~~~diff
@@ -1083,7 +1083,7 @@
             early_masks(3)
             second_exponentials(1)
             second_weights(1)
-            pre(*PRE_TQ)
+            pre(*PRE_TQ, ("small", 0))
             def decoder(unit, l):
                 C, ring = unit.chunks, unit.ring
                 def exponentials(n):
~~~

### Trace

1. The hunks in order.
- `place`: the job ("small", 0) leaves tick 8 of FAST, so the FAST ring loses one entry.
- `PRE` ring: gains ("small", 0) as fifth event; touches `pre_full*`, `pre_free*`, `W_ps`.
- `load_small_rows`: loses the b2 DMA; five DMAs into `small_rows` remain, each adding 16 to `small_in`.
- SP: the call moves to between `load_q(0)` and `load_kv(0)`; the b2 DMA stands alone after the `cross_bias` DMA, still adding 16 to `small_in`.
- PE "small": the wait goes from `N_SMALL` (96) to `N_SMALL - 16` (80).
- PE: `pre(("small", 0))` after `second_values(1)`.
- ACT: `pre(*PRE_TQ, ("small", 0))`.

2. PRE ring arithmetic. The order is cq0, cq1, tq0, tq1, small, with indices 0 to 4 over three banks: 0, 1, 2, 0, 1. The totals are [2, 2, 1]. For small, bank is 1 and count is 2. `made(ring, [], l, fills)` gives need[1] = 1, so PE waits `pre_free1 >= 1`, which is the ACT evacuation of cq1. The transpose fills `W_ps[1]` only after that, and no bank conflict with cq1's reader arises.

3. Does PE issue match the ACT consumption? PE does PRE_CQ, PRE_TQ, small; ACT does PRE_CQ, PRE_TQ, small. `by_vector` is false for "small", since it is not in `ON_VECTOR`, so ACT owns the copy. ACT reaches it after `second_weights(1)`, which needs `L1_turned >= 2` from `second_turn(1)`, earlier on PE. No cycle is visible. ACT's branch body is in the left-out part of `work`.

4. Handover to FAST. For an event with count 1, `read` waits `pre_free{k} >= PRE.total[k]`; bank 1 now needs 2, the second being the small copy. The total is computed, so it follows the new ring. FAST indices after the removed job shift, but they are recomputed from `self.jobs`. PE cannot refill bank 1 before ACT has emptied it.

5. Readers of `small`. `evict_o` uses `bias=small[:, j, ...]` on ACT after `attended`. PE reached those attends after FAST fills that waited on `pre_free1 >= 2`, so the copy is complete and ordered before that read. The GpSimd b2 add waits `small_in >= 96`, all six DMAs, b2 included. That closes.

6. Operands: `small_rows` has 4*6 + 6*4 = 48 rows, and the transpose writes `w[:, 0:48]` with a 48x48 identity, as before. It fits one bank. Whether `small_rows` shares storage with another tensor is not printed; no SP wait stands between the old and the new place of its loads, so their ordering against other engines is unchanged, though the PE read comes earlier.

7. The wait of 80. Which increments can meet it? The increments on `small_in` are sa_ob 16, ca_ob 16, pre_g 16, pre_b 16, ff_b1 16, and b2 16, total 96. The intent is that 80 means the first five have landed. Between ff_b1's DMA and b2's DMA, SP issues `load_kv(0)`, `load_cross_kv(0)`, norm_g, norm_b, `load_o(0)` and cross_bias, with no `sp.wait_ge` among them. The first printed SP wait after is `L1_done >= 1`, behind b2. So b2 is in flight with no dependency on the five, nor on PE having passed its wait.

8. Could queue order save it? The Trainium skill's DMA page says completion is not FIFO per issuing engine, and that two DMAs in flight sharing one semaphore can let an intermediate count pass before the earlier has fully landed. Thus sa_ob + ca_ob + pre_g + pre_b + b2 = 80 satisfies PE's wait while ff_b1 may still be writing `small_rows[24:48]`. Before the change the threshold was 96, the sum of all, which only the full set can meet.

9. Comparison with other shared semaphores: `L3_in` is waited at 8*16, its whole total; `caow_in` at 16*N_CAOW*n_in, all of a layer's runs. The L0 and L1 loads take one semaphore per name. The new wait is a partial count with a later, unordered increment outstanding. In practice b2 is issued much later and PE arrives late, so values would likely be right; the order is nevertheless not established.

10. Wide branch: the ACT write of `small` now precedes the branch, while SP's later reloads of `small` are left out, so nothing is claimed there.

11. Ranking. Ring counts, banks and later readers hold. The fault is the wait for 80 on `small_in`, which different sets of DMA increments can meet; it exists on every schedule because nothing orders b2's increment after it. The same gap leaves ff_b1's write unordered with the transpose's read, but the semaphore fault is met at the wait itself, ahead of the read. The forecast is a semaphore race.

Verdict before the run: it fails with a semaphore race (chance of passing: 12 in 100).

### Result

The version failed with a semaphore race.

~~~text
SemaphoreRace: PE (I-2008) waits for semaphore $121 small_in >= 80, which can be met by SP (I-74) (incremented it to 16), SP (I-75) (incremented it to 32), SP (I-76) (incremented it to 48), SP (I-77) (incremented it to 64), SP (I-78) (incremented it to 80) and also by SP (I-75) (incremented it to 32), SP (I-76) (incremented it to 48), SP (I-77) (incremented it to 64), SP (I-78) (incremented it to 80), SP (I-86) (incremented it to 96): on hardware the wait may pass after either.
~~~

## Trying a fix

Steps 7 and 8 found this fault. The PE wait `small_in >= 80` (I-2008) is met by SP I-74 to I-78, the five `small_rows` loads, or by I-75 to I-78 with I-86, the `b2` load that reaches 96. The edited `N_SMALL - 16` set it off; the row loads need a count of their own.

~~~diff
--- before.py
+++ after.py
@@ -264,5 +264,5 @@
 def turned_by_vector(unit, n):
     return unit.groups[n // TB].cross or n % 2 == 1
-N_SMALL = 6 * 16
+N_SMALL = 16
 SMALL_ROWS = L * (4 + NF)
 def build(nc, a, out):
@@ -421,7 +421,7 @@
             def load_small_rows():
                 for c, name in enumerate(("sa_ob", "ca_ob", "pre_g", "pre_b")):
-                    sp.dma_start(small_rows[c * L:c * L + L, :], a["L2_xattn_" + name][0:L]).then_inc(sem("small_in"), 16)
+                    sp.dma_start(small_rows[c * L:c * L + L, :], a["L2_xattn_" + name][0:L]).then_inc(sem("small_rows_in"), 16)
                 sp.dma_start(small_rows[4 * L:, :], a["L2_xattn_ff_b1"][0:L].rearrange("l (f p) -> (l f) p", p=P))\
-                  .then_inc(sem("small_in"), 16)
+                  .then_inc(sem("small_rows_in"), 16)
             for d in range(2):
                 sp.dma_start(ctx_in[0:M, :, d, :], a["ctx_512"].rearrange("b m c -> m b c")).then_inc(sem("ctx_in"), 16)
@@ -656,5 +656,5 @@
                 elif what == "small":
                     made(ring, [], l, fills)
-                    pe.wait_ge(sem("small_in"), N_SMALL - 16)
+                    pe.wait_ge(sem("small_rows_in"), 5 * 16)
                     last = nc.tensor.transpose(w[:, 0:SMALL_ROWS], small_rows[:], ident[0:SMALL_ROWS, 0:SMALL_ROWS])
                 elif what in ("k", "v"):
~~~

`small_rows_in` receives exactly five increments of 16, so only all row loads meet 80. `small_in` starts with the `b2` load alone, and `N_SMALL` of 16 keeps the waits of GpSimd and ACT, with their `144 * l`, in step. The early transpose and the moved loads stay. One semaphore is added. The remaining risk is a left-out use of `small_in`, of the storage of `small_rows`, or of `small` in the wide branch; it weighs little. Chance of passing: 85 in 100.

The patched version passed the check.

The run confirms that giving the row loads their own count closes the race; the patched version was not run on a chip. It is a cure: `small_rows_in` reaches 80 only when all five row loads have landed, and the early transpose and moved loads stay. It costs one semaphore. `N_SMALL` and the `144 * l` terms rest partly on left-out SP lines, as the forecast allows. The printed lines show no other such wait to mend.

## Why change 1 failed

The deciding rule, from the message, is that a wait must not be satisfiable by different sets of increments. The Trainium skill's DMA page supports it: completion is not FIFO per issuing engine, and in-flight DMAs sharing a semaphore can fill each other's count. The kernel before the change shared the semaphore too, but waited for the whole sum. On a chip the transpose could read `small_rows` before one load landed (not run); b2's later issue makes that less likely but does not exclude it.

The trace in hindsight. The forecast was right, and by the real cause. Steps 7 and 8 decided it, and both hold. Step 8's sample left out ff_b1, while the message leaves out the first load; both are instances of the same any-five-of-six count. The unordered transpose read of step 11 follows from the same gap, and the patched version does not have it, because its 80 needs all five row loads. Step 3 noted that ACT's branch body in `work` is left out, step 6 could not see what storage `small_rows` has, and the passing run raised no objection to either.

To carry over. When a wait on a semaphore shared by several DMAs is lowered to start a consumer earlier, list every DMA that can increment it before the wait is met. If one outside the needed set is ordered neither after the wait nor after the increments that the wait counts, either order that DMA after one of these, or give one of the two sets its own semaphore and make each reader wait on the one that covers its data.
◇ ◇ ◇
— Required action —
The string "copy" may occur in the listing; show every line where it does.

— Written solution —
3. Does PE issue match the ACT consumption? PE does PRE_CQ, PRE_TQ, small; ACT does PRE_CQ, PRE_TQ, small. `by_vector` is false for "small", since it is not in `ON_VECTOR`, so ACT owns the copy. ACT reaches it after `second_weights(1)`, which needs `L1_turned >= 2` from `second_turn(1)`, earlier on PE. No cycle is visible. ACT's branch body is in the left-out part of `work`.
4. Handover to FAST. For an event with count 1, `read` waits `pre_free{k} >= PRE.total[k]`; bank 1 now needs 2, the second being the small copy. The total is computed, so it follows the new ring. FAST indices after the removed job shift, but they are recomputed from `self.jobs`. PE cannot refill bank 1 before ACT has emptied it.
5. Readers of `small`. `evict_o` uses `bias=small[:, j, ...]` on ACT after `attended`. PE reached those attends after FAST fills that waited on `pre_free1 >= 2`, so the copy is complete and ordered before that read. The GpSimd b2 add waits `small_in >= 96`, all six DMAs, b2 included. That closes.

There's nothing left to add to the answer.